Before I defer to Mr. Hegarty on the latter part of the Senator's question, I need to say something on his earlier comments. We are violently in agreement that people's lives were destroyed. That is a given and we all accept that. I said earlier, and need to reiterate it, that the ODCE's remit under law is company law. The various investigations in which we were involved and subsequently resulted in trials, irrespective of what way those trials went, were concerned with alleged breaches of company law. There are parameters within company law. Company law was never intended to be designed to deal with the component or contributory factors that gave rise to some of those financial institutions becoming insolvent. This has been well documented. That is much more in the area of financial services law regarding the manner in which those entities were stewarded, the manner in which those entities were understood, appreciated, calibrated, mitigated and all those good things, which are squarely within the scope of financial services. In terms of company law, similar to tax law, there are clear parameters around it. Bringing a bank to its knees, to use that parlance, is unlikely, in the circumstances that gave rise to the issues about which the Senator spoke, to ever come within the remit of company law. That is financial services law.

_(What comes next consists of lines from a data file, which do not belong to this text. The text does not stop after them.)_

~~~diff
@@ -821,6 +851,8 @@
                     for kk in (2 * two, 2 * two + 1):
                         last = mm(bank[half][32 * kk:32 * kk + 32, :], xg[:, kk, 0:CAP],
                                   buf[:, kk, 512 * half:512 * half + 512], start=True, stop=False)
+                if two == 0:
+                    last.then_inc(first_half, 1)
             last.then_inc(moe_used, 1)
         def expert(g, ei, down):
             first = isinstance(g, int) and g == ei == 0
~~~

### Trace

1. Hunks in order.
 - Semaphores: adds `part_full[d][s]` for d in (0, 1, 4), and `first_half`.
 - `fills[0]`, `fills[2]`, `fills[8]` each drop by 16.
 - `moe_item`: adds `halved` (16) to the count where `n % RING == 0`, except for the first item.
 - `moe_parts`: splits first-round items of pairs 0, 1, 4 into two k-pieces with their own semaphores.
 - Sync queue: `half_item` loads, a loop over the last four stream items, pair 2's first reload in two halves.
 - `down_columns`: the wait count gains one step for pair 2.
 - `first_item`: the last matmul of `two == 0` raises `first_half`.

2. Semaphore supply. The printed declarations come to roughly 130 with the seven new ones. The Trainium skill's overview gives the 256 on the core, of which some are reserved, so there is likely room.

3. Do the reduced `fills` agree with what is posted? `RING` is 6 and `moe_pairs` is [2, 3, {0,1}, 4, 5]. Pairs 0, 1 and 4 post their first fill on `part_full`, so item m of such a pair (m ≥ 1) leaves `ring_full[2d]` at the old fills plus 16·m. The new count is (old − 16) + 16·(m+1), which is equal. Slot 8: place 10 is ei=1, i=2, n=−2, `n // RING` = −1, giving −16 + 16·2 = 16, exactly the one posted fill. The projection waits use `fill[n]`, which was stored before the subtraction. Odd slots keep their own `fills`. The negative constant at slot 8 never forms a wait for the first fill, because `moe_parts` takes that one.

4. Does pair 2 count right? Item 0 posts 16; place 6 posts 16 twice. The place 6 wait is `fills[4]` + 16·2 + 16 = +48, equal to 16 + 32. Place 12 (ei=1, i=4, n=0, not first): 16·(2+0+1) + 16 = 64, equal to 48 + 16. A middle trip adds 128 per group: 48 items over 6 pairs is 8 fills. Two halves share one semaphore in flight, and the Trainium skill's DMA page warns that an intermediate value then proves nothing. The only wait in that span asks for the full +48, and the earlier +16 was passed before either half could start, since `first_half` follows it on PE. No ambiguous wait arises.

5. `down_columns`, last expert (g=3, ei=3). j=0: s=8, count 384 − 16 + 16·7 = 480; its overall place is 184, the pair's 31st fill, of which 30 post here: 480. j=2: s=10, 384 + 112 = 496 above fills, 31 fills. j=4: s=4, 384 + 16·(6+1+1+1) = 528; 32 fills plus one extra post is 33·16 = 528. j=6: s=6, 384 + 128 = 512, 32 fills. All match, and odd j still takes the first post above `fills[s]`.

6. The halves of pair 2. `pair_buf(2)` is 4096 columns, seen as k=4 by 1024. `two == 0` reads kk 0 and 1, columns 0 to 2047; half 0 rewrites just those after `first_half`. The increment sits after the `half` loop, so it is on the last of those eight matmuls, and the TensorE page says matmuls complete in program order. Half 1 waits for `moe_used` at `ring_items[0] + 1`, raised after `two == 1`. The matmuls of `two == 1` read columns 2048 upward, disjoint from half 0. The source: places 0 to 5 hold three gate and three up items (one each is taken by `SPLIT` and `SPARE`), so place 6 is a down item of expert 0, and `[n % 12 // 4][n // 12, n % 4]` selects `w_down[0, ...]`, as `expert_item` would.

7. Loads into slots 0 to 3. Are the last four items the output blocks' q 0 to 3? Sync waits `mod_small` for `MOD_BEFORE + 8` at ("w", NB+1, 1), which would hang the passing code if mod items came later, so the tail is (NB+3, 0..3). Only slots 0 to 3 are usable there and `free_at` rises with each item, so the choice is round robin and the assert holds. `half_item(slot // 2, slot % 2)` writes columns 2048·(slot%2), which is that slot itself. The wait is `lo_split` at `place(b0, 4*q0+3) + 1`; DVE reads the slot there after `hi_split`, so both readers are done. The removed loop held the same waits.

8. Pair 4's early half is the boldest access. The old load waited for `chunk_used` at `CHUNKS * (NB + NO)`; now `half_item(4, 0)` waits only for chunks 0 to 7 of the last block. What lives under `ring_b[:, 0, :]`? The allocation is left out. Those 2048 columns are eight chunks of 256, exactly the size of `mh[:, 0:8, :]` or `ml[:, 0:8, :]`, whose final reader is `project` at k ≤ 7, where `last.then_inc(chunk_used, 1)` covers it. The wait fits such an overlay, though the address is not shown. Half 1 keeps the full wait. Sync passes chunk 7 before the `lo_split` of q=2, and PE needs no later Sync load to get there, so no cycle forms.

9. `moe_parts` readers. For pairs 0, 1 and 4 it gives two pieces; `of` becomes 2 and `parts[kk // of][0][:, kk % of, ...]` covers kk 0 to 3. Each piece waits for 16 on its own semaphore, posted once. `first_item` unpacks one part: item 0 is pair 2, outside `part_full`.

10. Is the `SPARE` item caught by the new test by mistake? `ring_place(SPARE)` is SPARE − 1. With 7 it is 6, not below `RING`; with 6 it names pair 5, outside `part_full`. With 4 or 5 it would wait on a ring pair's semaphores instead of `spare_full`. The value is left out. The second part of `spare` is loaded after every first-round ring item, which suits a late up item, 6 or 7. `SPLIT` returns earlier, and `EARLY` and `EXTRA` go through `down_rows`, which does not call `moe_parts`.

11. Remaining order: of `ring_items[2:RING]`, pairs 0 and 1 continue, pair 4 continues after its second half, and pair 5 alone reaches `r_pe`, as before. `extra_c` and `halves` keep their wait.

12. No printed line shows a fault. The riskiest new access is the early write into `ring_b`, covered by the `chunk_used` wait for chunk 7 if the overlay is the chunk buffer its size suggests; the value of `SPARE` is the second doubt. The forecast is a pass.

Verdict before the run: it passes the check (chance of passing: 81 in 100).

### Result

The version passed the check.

Second, as the Chair has suggested we will not get into a particular issue but the area of audit is something about which I would be quite happy to speak to the Senator at length. An audit is a very misunderstood thing in terms of what it is that auditors are charged with doing. A corner shop is relatively easy to audit, that is quite straightforward. However, with a bank, where there are complex financial instruments and huge levels of judgments and estimates involved, the accounting standards were applicable and they in turn had come directly from the likes of Enron and the issues which arose as a consequence of that. These things must all be seen in the round. It does not lend itself to a straightforward analysis as these are complex issues. Those things must all be understood before one can start to think about the performance of auditors. I am not opining on that but I am saying that there are a huge number of moving parts around all those complexities, the fact that audit is not forward looking, it is rear looking. It is not a certificate that these financial statements are correct, it is an opinion based on a particular methodology. Those things all factor into it. Mr. O'Mahony may want to supplement my remarks as he is a member of the board of the Irish Auditing and Accounting Supervisory Authority, IAASA, which has a specific role in that area. There have been huge developments in recent years that I have probably lost touch with since I was there.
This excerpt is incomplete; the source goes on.